Gustave Courbet painting description “Sleepers”

Gustave Courbet painting description Sleepers

The erotic picture “The Sleepers” was painted by the Western European artist Gustave Kurbe in 1866 by order of a diplomat from the Ottoman Empire, who at that time lived in Paris. The plot is based on two completely naked women, a blonde and a brunette, hugging a white sheet. Their general appearance and posture, as well as some other individual details of the image, clearly indicate that the picture shows lesbians. The figures of women are deployed in such a way that the breasts, thighs and buttocks turn out to be the most visible and distinctly written out, which indicates a high eroticism of the whole composition.

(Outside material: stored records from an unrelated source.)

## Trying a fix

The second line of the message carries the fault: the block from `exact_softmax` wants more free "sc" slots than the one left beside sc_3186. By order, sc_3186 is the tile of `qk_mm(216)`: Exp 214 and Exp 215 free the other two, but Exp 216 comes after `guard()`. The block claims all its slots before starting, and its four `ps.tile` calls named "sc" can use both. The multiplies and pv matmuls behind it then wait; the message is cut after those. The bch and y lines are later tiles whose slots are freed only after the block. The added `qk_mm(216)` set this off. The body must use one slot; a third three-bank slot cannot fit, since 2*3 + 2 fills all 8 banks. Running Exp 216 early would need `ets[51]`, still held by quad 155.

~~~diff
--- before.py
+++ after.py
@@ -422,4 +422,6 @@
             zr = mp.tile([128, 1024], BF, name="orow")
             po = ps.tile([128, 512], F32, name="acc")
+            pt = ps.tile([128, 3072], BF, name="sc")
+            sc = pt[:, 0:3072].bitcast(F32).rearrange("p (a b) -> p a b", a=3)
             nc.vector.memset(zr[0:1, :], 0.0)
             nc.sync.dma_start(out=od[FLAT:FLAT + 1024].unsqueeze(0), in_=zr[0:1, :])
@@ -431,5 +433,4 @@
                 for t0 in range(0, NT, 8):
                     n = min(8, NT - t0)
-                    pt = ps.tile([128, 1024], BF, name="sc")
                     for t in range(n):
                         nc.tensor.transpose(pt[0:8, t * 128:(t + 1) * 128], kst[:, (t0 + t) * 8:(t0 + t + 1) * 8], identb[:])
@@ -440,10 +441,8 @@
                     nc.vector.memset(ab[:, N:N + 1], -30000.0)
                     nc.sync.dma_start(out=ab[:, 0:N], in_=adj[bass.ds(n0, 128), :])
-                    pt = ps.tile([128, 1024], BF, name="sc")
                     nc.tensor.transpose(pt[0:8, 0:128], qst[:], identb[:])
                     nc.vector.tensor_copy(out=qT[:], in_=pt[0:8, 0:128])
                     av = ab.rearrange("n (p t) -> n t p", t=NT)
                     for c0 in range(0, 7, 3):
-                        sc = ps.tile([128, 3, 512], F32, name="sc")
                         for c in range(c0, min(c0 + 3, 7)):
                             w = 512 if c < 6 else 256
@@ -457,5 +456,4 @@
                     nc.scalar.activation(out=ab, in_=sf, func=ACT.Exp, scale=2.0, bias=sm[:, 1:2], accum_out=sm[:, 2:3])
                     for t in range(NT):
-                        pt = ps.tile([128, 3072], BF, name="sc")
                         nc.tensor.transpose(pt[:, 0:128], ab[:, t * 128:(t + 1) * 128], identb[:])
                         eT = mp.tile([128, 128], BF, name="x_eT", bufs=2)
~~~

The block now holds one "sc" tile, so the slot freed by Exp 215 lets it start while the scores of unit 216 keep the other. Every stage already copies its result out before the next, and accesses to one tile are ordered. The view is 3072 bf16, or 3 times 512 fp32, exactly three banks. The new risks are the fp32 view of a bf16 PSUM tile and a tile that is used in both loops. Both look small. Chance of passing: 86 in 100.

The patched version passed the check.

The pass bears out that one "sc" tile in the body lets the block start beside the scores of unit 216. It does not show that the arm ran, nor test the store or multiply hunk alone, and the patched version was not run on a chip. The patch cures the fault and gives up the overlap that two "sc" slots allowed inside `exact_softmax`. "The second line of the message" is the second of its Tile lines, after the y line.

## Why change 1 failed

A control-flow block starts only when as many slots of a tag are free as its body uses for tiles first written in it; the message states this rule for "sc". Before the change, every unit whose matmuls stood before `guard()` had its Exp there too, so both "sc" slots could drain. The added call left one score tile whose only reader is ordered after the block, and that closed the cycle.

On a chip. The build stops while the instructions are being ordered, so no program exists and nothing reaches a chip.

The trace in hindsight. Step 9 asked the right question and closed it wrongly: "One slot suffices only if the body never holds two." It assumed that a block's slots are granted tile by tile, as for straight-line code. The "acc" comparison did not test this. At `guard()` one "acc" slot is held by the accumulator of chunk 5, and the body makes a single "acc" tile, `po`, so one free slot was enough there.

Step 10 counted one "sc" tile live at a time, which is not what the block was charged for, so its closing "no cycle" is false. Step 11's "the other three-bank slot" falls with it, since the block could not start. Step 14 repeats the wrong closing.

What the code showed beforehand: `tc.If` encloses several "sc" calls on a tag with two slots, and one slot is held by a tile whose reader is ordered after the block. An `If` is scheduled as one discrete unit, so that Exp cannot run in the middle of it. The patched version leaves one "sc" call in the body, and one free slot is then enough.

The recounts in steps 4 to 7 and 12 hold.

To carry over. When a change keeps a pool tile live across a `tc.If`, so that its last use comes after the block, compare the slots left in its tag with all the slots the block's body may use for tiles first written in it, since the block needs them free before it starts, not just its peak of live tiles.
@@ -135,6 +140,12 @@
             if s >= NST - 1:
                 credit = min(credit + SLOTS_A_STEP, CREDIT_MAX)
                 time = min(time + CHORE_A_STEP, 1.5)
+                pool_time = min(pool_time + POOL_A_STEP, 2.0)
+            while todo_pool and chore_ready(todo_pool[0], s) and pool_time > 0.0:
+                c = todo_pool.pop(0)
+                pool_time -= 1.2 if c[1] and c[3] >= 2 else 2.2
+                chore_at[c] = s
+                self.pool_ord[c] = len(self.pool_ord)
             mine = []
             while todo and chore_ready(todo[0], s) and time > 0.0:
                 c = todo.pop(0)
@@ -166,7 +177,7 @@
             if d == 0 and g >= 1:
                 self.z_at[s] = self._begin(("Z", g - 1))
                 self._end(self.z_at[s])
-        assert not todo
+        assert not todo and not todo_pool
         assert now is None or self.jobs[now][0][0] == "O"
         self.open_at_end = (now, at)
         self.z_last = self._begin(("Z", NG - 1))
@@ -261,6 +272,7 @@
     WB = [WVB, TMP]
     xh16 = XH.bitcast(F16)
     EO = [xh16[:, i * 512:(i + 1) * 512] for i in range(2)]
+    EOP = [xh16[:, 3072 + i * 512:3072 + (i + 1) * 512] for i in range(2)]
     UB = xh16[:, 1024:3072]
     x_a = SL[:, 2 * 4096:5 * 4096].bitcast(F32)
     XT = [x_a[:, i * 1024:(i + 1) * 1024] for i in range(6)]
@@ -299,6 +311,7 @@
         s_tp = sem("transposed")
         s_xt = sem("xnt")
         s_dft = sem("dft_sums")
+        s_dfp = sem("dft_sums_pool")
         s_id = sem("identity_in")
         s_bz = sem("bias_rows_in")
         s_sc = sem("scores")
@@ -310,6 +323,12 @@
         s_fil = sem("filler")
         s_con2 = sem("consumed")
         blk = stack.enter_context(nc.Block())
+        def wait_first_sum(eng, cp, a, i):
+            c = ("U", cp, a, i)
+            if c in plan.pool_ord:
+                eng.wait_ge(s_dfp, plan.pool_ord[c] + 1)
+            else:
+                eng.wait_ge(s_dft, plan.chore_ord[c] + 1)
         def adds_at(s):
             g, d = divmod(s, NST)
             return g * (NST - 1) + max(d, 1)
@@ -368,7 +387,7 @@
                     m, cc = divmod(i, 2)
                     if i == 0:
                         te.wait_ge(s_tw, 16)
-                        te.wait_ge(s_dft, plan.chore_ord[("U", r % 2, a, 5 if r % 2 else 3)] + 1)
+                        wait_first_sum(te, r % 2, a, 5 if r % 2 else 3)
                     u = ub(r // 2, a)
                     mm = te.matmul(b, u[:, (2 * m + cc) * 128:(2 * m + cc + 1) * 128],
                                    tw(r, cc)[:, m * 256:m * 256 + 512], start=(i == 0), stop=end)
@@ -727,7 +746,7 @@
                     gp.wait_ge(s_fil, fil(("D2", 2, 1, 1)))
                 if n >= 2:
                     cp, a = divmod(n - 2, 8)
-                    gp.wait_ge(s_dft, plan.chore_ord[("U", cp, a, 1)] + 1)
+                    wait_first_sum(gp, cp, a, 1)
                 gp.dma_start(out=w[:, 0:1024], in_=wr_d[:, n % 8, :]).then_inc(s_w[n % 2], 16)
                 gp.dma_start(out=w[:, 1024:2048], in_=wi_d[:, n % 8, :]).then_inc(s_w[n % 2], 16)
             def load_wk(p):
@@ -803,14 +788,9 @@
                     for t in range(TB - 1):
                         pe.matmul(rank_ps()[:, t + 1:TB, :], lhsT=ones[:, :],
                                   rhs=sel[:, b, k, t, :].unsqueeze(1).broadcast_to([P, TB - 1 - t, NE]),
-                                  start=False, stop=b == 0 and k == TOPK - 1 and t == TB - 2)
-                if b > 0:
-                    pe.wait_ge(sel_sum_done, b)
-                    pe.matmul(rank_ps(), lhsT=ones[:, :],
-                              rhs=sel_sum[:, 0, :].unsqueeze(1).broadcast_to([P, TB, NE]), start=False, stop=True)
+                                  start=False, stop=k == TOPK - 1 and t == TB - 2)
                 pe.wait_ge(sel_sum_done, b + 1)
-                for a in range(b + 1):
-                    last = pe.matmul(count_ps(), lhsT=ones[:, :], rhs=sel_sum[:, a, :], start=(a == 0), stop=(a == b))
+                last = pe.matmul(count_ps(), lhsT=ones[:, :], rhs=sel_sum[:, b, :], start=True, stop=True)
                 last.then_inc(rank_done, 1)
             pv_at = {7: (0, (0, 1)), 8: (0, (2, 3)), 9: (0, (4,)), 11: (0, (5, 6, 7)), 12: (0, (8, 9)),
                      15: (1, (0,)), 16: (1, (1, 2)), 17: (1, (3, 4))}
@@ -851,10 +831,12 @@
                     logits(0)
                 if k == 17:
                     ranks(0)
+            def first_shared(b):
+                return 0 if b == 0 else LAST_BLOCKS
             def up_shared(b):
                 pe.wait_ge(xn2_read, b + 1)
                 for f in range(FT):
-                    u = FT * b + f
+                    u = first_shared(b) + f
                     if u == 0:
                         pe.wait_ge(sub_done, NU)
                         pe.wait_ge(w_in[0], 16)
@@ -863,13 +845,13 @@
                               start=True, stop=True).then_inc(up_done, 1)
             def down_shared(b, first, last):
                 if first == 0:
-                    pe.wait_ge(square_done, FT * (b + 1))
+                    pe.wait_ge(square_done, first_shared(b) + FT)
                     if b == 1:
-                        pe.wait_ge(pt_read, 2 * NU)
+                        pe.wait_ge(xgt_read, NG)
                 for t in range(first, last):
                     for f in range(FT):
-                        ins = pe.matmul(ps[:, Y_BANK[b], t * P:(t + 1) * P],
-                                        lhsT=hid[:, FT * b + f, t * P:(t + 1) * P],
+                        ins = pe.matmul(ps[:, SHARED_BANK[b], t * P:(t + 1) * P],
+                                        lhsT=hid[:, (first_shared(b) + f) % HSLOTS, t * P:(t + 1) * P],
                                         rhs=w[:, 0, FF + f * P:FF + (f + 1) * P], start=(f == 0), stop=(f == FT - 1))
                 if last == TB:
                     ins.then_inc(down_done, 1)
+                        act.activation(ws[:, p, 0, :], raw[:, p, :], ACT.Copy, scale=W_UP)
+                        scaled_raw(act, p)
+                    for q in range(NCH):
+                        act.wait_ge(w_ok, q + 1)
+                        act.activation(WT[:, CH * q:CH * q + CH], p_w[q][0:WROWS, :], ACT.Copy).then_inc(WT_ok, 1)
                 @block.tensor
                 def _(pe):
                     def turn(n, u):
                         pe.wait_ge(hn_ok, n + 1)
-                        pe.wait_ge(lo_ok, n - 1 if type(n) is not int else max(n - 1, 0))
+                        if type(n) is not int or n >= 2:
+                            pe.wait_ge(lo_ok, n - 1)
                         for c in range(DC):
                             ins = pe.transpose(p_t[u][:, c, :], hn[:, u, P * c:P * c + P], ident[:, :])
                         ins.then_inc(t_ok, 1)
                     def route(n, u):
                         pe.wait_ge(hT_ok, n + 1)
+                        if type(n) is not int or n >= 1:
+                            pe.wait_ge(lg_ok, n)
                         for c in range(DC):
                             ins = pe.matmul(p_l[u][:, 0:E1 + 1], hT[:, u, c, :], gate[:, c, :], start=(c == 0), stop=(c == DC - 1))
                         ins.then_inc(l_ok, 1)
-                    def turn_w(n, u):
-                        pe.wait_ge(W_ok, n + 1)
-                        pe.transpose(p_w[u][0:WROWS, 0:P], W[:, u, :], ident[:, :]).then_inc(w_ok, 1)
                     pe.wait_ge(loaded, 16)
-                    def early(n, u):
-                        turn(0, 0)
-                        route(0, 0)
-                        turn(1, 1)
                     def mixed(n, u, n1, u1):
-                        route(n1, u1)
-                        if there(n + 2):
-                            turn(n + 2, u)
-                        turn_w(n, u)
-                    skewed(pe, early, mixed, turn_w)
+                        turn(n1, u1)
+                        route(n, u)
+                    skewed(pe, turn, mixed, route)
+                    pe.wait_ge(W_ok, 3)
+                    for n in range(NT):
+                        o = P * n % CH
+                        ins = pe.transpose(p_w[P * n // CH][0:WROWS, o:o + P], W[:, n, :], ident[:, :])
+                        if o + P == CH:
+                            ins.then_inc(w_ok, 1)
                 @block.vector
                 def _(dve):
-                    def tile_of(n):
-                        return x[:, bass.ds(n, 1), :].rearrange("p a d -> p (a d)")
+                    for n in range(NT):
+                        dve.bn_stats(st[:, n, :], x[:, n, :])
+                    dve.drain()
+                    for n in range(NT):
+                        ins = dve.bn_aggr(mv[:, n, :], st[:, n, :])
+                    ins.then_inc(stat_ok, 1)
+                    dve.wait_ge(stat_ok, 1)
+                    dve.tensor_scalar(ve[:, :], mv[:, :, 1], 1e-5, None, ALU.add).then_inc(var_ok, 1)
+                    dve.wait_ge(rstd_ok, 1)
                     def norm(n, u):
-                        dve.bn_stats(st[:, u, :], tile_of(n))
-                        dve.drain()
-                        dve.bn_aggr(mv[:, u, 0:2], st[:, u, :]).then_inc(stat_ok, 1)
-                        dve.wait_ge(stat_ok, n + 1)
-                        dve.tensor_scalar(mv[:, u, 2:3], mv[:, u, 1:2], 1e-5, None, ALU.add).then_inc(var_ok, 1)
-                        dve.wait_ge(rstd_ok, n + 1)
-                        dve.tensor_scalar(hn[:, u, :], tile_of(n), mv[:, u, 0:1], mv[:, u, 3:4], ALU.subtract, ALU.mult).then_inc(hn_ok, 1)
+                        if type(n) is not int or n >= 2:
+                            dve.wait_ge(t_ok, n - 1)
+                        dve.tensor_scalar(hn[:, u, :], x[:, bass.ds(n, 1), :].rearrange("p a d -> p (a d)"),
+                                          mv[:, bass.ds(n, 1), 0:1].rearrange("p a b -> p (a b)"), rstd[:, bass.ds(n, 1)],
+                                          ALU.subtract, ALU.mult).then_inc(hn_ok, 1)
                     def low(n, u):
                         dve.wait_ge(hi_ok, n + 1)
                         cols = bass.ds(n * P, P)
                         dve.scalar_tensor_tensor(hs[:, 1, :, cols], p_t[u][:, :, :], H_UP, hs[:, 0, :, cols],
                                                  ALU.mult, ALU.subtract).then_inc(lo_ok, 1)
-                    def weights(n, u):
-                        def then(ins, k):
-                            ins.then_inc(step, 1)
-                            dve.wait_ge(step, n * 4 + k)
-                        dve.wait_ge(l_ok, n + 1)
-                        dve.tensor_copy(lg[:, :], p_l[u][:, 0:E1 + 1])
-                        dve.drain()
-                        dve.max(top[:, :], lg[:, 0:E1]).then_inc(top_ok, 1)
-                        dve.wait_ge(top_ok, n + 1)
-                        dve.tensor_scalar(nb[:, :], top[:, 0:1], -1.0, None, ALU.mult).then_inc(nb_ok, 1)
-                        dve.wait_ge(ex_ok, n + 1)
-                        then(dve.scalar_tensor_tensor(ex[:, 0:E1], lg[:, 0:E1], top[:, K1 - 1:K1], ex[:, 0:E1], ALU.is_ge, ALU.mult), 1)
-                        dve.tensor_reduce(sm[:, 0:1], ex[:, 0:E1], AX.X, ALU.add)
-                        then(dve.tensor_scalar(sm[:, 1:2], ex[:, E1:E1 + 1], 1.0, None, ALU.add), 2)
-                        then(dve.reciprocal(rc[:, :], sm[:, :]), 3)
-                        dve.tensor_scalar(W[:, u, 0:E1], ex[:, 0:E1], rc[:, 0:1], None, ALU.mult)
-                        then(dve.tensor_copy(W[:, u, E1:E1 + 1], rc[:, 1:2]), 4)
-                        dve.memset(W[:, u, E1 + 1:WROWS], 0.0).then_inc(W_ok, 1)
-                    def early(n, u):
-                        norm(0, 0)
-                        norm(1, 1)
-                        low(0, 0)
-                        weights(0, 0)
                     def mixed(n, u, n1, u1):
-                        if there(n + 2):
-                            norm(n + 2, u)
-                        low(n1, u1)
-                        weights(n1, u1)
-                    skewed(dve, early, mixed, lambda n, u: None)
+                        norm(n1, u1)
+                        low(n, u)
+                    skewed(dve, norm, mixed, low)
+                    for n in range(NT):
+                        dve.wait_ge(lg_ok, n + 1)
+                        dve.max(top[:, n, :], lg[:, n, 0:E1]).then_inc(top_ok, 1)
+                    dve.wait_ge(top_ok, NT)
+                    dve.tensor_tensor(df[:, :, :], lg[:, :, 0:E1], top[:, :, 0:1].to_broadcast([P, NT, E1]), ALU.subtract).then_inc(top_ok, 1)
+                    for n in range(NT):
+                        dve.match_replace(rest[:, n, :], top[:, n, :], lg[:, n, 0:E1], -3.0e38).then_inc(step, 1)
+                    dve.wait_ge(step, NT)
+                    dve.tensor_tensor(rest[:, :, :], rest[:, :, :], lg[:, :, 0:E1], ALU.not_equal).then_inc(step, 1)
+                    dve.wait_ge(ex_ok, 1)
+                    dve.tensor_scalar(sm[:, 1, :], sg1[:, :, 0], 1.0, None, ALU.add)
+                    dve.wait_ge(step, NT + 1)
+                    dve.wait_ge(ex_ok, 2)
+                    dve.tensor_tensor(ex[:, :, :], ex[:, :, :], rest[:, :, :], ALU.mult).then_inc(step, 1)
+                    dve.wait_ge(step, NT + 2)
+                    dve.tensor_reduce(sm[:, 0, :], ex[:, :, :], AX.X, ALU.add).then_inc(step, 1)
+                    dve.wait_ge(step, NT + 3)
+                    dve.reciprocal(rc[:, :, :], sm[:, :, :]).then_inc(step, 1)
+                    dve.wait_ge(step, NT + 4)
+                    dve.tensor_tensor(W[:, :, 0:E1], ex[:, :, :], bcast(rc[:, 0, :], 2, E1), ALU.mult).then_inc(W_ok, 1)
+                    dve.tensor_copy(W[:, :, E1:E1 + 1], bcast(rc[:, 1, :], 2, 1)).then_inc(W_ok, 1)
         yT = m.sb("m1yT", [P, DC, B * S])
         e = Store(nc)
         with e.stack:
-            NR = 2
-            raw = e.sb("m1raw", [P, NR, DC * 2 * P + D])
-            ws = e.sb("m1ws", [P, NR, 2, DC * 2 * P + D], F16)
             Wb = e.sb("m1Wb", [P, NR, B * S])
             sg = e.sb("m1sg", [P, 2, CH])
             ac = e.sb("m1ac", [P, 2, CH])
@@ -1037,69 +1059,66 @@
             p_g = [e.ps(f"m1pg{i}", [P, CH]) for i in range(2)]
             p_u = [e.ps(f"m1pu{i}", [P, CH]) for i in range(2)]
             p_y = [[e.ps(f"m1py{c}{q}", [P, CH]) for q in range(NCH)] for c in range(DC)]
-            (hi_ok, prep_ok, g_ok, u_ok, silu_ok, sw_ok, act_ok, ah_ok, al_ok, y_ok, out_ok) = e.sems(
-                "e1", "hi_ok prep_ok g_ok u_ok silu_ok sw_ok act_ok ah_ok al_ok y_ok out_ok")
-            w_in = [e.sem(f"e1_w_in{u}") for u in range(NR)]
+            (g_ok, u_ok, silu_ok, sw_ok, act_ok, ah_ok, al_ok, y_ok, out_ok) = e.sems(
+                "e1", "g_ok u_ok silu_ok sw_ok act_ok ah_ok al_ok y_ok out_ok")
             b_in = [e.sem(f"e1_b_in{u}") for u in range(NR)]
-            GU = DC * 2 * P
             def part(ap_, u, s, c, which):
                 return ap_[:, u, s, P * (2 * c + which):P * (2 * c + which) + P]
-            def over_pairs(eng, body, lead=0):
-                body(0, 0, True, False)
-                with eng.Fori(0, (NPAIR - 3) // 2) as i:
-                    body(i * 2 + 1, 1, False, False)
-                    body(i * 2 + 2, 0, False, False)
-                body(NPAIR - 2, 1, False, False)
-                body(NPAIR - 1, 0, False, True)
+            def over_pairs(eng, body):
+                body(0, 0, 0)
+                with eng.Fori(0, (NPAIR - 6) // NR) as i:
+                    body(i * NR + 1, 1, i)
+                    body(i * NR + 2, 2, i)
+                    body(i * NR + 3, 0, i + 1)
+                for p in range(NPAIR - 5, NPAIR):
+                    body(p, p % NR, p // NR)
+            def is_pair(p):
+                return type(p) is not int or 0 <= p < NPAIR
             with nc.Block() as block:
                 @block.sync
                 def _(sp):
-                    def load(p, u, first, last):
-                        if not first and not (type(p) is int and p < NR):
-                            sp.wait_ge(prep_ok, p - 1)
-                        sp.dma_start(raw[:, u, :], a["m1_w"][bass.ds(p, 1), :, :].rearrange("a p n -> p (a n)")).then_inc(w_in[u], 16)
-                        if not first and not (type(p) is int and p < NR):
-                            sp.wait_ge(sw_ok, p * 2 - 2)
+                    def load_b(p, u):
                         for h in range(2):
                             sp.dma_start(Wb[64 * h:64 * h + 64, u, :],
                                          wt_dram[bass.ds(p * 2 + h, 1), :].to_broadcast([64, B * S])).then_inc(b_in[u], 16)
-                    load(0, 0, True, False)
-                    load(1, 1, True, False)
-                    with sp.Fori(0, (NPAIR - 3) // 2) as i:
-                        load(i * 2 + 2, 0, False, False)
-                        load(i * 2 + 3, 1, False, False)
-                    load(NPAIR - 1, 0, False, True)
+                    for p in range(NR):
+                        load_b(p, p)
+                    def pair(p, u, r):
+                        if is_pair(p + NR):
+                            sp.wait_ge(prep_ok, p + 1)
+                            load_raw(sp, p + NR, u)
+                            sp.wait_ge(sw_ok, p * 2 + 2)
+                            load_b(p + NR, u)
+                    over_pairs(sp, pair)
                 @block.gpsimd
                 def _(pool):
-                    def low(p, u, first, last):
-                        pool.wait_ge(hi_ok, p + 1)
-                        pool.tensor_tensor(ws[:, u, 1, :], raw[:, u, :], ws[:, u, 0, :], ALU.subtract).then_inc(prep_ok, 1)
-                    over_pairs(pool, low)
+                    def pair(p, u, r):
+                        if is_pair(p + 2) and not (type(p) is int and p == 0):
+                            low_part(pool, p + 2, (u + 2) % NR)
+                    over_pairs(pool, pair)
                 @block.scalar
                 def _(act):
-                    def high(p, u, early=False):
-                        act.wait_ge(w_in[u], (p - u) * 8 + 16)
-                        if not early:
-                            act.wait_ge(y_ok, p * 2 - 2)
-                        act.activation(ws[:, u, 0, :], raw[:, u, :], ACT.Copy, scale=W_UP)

The appearance of this canvas, which was immediately perceived as innovative and beyond the traditional concept of morality, caused extreme disapproval of a large part of French society. The writer Alexander Dumas Jr., who was familiar with this picture, called the author a bastard and described him as “the embodiment of the idiotic and powerless,” far from any humanity and high art. After wide condemnation in the press, “Sleepers”, like another Courbet’s work “The Origin of the World”, where the artist depicted the female genitals close-up, was hidden for a long time in private collections in Paris and was not exhibited to the public until the end of the twentieth century.

Since the 1980s the picture of Courbet, recognized by the heritage of European art, became available to visitors. Many modern researchers have noted the great artistic value of the canvas, as well as a number of other scandalous works of the artist, from which the development of a new, realistic trend in painting begins.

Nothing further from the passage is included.